Scalability
In primary care settings and emergency units, there is often a lack of trained specialists to interpret complex ECGs and make rapid diagnosis.87 Even the combined accuracy of practitioners in these settings with current computer interpretations for AF diagnosis remains insufficient.29 This need is even greater in less developed countries which contribute about 75% to the overall cardiovascular mortality.7 As discussed previously, automated AI-ECG interpretation could enable expert level diagnoses and streamline clinical workflow in these settings.

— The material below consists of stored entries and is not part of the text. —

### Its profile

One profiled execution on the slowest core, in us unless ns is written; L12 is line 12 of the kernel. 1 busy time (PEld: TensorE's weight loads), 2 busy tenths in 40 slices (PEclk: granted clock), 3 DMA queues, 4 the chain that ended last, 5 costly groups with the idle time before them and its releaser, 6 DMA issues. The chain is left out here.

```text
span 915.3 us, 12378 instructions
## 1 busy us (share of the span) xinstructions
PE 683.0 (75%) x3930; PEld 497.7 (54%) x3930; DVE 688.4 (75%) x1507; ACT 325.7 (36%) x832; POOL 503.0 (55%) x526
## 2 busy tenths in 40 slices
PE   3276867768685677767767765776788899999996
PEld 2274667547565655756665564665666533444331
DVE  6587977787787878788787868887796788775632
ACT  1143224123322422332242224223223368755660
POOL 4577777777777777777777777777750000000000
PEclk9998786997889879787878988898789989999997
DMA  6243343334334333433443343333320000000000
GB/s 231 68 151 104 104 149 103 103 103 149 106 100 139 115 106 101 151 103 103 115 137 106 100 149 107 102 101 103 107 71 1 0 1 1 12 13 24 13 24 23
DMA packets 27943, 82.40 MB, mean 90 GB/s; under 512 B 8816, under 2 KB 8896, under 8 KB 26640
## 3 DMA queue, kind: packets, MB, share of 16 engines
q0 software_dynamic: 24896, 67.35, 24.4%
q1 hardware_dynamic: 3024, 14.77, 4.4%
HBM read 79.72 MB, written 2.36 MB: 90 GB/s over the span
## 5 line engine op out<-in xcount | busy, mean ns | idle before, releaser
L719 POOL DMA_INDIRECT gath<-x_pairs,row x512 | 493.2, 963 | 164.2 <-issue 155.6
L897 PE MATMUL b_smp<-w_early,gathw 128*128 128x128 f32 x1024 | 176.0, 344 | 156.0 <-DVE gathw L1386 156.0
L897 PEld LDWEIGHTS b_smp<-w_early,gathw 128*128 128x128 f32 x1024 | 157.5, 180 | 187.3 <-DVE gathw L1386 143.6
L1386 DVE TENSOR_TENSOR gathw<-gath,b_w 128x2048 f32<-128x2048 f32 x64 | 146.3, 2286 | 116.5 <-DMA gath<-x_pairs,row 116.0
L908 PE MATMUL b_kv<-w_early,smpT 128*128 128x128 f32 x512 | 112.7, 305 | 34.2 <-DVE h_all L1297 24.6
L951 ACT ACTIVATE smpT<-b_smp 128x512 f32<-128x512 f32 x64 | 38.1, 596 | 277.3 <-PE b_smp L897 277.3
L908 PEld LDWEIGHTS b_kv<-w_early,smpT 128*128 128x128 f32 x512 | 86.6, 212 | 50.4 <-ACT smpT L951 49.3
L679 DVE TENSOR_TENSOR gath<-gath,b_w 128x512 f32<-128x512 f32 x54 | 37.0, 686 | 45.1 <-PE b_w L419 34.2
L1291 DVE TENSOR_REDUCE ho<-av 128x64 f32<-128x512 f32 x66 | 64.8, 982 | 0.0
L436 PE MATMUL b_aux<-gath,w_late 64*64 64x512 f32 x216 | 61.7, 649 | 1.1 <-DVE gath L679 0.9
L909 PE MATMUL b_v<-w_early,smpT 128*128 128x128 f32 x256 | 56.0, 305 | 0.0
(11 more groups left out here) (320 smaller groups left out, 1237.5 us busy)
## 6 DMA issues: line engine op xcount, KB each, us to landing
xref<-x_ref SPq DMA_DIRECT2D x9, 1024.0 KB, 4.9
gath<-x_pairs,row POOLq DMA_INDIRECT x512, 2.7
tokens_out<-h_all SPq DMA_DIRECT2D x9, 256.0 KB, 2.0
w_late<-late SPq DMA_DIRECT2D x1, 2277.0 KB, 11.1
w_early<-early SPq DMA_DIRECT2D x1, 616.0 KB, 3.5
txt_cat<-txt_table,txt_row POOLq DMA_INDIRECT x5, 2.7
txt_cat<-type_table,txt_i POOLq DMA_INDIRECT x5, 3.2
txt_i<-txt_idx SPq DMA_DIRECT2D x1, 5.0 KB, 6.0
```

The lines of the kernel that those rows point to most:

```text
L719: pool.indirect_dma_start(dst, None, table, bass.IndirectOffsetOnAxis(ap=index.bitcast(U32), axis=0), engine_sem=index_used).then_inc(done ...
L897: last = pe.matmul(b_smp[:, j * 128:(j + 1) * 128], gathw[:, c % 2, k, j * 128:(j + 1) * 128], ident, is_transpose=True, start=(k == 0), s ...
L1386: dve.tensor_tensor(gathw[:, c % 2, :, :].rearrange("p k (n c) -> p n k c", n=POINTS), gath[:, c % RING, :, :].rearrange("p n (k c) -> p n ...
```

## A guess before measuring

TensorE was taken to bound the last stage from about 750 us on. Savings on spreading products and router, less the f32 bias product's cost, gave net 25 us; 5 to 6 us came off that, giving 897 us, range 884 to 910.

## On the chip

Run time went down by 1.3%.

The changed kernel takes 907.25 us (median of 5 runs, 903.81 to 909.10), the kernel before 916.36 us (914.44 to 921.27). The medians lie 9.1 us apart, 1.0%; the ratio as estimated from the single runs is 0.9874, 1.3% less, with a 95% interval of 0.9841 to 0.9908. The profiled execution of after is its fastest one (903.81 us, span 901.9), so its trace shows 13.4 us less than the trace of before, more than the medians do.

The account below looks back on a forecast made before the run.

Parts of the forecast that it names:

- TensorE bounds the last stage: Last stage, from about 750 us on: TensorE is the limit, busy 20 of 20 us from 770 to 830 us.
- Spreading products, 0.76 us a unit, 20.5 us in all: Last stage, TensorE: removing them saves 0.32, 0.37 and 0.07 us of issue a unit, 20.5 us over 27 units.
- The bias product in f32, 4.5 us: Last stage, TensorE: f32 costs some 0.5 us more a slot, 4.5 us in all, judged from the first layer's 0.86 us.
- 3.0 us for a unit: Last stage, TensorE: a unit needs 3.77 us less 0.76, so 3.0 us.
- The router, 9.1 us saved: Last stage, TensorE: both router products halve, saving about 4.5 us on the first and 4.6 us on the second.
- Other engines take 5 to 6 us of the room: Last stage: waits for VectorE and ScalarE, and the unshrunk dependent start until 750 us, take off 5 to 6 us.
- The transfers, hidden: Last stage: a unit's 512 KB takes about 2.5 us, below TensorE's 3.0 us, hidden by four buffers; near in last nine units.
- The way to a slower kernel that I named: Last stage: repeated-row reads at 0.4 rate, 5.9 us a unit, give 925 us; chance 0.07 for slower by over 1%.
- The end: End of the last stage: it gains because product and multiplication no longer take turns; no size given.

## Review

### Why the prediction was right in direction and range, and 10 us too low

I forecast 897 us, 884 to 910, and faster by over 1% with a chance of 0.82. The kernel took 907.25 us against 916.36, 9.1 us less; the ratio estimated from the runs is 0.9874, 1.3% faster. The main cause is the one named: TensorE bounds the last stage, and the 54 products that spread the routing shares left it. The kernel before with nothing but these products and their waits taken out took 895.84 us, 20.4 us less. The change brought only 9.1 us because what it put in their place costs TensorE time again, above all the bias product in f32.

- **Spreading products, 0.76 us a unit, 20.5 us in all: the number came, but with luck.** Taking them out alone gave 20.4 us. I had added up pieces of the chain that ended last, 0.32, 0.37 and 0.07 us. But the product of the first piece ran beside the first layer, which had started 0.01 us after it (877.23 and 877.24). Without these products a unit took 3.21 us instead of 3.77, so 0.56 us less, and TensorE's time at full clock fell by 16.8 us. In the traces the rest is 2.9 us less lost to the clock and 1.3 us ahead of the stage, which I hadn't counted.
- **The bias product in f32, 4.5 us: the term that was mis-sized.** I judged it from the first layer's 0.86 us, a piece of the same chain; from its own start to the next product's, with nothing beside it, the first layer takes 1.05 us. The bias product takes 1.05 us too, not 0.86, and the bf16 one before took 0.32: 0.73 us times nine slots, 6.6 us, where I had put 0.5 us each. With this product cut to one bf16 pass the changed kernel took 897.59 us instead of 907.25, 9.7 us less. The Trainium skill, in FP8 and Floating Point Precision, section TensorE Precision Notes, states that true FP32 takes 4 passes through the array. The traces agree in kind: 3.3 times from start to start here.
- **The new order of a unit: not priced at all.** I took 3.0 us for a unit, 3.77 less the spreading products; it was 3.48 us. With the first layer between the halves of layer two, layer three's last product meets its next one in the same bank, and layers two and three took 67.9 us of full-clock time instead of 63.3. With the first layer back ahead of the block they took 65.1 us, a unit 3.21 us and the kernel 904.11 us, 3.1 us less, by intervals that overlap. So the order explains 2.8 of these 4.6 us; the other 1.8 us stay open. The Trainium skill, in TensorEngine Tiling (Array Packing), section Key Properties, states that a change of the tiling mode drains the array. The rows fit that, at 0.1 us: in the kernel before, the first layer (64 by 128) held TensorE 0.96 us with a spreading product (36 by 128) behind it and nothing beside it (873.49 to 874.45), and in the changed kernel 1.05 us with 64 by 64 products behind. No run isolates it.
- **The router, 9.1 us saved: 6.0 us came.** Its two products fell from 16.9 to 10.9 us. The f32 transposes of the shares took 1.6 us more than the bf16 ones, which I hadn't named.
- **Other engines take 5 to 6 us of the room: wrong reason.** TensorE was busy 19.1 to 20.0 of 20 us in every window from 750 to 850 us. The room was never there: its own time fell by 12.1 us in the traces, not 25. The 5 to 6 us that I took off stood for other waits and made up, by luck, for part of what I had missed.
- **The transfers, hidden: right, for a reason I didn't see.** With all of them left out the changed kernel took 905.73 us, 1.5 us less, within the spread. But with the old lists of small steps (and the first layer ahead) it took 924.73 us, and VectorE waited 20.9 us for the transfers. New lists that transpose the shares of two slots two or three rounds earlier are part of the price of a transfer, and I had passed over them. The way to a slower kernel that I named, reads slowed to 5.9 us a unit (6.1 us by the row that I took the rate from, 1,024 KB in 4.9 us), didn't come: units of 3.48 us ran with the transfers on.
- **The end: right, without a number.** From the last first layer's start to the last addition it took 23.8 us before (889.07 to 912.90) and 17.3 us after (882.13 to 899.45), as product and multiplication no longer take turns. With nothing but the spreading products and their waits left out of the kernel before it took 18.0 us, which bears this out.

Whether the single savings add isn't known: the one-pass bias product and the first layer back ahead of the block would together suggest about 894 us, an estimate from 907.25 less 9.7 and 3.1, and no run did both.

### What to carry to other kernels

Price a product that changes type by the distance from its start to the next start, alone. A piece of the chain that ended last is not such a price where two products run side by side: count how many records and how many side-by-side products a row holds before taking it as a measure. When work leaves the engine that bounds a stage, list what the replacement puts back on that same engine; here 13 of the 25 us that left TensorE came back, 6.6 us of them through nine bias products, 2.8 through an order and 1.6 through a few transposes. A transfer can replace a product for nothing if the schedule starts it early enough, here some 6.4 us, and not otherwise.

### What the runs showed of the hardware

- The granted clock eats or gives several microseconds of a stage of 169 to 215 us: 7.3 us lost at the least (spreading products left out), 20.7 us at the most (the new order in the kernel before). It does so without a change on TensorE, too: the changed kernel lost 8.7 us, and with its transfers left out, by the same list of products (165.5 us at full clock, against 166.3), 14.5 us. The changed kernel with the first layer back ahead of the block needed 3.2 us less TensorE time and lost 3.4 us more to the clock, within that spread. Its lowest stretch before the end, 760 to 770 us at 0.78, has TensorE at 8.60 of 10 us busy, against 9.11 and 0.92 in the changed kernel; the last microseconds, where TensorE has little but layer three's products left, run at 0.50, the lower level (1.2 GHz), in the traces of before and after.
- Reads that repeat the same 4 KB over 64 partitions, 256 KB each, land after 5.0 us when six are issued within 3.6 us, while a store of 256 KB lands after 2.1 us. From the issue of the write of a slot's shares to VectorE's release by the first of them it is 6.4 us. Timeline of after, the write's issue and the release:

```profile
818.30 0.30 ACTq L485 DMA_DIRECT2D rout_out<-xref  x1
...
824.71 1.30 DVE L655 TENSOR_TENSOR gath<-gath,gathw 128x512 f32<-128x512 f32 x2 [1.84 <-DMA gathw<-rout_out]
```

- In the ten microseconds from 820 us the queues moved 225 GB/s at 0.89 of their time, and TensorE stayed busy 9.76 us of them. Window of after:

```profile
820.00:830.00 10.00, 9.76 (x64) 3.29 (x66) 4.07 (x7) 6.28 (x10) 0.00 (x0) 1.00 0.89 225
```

A network once trained can be fine-tuned to widespread applications and smart devices. For instance, we have shown the application of an algorithm trained using 12 lead ECG to detect serum potassium levels and applied it to a single lead ECG recorded using a smartphone.88
To bring these tools to the point-of-care we have incorporated AI-ECG tools into the electronic health record as an ‘AI-ECG Dashboard’.8 With the click of a button, clinicians can have all the ECGs available for that patient analyzed with AI-ECG probability outputs for various diagnoses. A major advantage of incorporating AI-ECG algorithms into practice is their ability to keep learning indefinitely as more information is added. This essentially creates a self-improving healthcare system.36
The application of DNN models to long duration signals like 24-hour Holter monitor data to detect paroxysmal AF has shown good preliminary results.79 This has broad applications for development of a new generation of real-time analytical tools to detect AF from the growing number of ambulatory monitoring devices.